Но вера, которую он исповедовал, обнаруживалась не сразу. Она, эта вера растекалась по пальцам и выскальзывала, как известное простейшее, извлеченное из пучины морской. Единственное, что можно было сделать с нею — выбросить в море и потом, пожалуй, ополоснуть руки. Его верой, быть может, был всесильный компромисс, который он внутренне называл независимостью. Этот компромисс был для него и булавой, и скипетром… Человеку неискушенному могло показаться, что с заоблачной высоты его независимости, то бишь компромисса, сильные мира сего были для него равны и он раздавал тумаки, не считаясь с тем, к какому стану принадлежит сильный. На самом деле все обстояло не так. Компромисс был сферой математического мышления, наукой точной. Количество тумаков строго соизмерялось. На этом и держался человек, его представление об окружающем мире, его, в конце концов, карьера и журналистское имя.

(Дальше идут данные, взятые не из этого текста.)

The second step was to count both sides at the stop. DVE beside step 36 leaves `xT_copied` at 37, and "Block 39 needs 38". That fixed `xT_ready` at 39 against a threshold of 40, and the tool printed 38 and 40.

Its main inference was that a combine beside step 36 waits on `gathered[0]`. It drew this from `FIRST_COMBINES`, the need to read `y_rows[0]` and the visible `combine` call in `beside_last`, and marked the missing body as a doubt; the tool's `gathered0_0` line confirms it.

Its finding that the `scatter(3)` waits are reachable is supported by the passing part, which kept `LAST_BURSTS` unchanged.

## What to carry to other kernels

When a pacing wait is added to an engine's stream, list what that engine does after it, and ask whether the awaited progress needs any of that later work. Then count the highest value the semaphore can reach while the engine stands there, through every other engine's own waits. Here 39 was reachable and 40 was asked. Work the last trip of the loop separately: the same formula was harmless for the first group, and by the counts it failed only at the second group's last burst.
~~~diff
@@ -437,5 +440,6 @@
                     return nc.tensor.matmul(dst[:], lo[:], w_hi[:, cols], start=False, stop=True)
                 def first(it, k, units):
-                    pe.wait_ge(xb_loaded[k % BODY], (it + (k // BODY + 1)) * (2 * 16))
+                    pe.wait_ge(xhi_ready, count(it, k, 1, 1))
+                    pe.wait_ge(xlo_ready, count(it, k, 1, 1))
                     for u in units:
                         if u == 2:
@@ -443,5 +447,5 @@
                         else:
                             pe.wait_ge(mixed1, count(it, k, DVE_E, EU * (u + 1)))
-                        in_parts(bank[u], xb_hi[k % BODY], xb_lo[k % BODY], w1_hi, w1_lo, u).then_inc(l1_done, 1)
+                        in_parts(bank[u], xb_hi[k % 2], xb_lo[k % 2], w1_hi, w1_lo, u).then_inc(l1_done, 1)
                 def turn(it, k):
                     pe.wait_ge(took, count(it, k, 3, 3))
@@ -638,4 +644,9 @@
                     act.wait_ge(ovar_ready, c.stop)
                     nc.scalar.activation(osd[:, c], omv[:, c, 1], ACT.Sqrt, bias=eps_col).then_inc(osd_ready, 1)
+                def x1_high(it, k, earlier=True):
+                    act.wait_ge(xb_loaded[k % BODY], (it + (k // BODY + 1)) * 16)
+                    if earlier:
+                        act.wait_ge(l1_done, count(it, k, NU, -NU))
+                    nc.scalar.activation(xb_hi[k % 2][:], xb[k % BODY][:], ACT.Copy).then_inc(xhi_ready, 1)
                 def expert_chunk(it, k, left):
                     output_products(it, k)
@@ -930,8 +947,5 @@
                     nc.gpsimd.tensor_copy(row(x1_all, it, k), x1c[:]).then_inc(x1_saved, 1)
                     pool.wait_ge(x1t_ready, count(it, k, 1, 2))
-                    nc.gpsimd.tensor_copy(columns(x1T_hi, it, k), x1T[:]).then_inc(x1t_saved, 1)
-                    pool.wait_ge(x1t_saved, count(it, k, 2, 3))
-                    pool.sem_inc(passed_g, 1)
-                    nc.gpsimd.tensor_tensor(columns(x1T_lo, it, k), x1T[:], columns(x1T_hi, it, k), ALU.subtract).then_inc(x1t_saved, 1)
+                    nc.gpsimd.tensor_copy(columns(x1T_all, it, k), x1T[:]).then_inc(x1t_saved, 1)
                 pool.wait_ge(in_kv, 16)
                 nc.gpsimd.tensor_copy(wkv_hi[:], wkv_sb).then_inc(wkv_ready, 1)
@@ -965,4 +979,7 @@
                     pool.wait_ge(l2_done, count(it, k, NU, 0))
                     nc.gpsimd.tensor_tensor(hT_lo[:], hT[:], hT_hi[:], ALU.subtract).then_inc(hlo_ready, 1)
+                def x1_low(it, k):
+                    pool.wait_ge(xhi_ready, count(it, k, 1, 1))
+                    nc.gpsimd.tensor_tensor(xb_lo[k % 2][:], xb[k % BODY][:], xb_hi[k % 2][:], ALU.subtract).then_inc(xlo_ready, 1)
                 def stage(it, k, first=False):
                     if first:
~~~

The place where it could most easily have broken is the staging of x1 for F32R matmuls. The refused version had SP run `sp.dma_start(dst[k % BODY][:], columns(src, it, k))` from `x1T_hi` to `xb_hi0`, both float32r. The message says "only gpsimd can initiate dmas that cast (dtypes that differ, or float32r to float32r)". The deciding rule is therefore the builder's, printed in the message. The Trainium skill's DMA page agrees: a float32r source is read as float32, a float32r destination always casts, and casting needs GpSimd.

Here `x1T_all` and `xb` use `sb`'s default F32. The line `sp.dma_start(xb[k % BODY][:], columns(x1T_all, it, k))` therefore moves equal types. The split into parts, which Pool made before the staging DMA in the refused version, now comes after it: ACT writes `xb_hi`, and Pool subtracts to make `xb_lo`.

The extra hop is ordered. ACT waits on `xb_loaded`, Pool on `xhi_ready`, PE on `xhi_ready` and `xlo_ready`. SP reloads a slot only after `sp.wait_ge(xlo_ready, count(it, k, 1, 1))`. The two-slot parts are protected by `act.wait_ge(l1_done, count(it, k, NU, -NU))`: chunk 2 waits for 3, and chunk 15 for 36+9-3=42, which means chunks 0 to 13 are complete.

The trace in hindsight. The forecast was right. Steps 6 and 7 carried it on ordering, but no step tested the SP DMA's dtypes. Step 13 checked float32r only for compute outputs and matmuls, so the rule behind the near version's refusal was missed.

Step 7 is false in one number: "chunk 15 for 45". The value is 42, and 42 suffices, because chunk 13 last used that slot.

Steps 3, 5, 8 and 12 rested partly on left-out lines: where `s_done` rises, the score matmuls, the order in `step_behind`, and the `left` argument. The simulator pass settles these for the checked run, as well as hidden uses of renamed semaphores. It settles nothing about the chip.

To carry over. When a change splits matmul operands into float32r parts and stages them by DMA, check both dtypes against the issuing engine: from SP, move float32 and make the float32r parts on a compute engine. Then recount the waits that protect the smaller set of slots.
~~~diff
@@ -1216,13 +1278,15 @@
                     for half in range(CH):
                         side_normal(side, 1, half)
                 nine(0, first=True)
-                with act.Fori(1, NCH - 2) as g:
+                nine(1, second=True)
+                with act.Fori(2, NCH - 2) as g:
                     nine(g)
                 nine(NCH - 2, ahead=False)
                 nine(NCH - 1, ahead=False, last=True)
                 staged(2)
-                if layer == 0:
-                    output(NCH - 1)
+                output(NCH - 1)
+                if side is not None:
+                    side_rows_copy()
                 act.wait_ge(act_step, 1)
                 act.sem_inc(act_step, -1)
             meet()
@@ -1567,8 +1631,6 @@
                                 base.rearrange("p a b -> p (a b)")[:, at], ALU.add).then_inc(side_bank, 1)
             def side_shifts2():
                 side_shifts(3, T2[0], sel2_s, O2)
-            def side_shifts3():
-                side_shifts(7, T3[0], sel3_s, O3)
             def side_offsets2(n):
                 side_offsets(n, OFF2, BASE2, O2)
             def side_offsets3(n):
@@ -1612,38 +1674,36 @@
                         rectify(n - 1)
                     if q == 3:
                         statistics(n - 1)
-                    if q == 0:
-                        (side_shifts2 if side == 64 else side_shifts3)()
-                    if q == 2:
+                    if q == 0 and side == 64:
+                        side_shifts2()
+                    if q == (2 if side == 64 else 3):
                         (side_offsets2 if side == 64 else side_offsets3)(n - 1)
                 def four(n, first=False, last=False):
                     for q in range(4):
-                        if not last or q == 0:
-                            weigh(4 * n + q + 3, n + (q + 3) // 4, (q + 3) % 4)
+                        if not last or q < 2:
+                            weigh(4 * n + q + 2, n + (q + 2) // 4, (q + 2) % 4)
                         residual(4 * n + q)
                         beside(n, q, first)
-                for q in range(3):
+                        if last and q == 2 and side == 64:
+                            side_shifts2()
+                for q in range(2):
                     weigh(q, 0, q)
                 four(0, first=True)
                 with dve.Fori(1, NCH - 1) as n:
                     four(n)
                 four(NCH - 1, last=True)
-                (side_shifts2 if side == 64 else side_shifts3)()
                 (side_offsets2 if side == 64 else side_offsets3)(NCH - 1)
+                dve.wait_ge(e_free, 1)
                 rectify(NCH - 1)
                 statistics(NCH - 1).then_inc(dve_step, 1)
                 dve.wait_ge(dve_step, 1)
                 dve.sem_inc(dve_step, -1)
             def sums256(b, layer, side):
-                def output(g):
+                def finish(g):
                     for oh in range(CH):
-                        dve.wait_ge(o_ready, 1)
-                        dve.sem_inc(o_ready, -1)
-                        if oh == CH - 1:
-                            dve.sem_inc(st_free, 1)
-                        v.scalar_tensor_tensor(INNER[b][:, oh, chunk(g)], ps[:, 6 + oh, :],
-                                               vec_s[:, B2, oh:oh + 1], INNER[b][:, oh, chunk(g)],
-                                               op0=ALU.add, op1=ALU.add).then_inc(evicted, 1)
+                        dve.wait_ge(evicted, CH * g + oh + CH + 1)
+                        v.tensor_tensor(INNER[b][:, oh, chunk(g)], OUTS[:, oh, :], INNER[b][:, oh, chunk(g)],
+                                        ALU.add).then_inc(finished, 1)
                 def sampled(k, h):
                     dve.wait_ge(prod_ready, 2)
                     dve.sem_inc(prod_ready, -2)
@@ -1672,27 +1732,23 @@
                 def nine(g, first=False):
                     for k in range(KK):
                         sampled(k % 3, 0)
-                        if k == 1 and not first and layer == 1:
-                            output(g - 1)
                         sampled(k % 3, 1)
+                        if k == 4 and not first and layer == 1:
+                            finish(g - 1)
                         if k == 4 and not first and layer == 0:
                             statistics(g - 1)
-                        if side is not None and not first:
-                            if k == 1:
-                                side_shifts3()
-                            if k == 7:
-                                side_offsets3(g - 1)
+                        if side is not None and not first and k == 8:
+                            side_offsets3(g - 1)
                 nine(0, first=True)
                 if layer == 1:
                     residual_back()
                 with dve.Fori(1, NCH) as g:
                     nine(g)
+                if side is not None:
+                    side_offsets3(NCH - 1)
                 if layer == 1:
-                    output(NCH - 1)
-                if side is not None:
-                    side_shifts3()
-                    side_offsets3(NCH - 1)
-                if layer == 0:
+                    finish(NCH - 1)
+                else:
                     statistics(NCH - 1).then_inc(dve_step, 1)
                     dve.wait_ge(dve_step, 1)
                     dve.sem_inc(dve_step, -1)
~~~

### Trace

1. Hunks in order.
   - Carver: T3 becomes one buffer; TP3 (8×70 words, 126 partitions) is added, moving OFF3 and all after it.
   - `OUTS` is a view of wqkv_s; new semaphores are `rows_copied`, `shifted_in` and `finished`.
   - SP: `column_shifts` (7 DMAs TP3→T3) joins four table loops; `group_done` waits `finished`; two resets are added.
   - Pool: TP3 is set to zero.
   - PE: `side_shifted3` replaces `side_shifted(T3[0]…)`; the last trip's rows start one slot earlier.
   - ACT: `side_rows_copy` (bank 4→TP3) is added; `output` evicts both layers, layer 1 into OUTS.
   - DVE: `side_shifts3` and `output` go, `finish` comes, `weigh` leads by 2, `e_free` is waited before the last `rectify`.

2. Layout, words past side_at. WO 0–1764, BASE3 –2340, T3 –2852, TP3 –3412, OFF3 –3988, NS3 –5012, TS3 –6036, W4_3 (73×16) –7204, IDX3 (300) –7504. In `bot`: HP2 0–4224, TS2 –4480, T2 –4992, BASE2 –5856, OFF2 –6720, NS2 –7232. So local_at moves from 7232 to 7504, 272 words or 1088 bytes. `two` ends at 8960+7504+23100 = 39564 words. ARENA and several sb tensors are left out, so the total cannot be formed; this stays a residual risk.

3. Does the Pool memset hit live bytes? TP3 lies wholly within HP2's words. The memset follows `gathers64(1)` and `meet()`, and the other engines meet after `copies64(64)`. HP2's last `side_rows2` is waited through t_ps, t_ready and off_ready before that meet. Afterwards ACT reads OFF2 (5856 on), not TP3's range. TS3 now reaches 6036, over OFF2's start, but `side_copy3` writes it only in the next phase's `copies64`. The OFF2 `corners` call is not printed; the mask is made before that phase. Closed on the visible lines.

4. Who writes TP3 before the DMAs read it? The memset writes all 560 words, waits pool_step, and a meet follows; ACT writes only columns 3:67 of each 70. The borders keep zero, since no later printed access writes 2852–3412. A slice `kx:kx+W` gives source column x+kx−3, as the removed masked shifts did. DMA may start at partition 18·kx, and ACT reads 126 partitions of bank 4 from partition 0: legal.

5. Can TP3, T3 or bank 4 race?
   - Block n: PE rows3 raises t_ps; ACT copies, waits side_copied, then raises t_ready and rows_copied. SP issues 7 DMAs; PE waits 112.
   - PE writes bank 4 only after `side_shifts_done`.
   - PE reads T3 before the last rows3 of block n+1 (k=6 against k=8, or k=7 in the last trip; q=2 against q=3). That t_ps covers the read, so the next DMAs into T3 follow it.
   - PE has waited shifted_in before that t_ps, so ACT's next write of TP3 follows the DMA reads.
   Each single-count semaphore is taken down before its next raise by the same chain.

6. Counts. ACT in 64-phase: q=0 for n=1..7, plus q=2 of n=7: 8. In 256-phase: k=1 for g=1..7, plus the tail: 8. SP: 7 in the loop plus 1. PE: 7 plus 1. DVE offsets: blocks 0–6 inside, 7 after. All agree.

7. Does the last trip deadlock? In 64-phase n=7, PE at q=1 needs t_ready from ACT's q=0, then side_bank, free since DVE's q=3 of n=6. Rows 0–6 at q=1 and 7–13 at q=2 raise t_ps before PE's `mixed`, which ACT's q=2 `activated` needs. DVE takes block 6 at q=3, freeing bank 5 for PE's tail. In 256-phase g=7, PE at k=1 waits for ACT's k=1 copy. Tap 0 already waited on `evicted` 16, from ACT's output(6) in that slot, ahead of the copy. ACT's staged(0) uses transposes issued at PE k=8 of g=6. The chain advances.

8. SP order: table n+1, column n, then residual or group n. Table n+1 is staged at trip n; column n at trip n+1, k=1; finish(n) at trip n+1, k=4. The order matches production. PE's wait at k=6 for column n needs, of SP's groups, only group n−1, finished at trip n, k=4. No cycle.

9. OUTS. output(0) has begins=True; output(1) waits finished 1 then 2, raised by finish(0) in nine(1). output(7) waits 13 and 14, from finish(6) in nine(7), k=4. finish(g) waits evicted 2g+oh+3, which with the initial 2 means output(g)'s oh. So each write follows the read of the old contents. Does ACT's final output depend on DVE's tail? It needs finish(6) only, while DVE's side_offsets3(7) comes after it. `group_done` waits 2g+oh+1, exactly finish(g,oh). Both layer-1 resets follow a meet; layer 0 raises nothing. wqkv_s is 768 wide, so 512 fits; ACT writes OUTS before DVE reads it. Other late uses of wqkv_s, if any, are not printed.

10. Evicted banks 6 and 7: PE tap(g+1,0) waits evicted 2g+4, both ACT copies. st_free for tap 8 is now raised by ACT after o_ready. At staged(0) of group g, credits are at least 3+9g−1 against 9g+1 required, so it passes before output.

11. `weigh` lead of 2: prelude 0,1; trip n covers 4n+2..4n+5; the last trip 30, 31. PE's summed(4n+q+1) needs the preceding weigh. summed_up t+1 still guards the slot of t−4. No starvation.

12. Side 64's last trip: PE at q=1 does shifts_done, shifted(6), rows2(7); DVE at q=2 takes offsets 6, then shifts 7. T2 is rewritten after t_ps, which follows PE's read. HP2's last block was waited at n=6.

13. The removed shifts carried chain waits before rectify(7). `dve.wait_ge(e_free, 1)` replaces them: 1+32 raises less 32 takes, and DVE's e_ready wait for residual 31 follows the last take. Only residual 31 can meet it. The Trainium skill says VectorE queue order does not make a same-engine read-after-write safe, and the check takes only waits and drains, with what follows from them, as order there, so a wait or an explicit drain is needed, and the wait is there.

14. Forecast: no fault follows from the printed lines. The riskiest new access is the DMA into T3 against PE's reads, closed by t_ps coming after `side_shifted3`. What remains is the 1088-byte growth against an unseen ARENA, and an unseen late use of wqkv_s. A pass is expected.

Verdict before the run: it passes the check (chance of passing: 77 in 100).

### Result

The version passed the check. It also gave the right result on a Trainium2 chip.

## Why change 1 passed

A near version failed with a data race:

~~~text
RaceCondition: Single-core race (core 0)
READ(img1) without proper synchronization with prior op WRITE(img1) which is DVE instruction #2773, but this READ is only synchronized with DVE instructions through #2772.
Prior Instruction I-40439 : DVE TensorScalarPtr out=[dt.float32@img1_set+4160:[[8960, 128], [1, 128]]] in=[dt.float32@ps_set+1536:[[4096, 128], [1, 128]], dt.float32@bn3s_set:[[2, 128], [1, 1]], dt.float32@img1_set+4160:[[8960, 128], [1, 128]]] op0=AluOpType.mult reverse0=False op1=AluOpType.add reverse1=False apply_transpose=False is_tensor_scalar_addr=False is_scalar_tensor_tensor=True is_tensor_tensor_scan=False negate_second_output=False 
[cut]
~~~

По крайней мере, все это так рисовалось Тамбиеву, когда он собрался на Ярославский вокзал встречать Галуа.
Прием происходил в «Метрополе». В течение полутора недель, которые минули после начала войны, корреспондентский корпус в Москве стал силой внушительной. В западном мире не было агентства или крупной газеты, которая бы не направила своего корреспондента в Москву.
Прием предполагалось провести в деловых апартаментах Гофмана, под которые был отведен многокомнатный номер гостиницы «Метрополь», однако в последний момент его перенесли в небольшой представительский зал гостиницы, примыкающий непосредственно к ресторану. В последние дни Москва подверглась столь бурному наплыву корреспондентов западной прессы, что вместить их в скромные апартаменты агентства было мудрено. В прежнем корпусе тон задавали немцы, в нынешнем, слишком очевидно — англосаксы. Чтобы установить это, большой прозорливости не требовалось, как ни пестр был состав гостей, — в представительском зале ресторана звучал английский.
Виновником торжества оказался человек лет сорока четырех, высокий и узкоплечий. В его русской речи была некая гундосинка, свойственная старым питерцам, для которых вторым языком был французский.
— Все не могу отделаться от впечатления: позавчера был в Лондоне, а сегодня — в Москве, — сказал он очень непринужденно.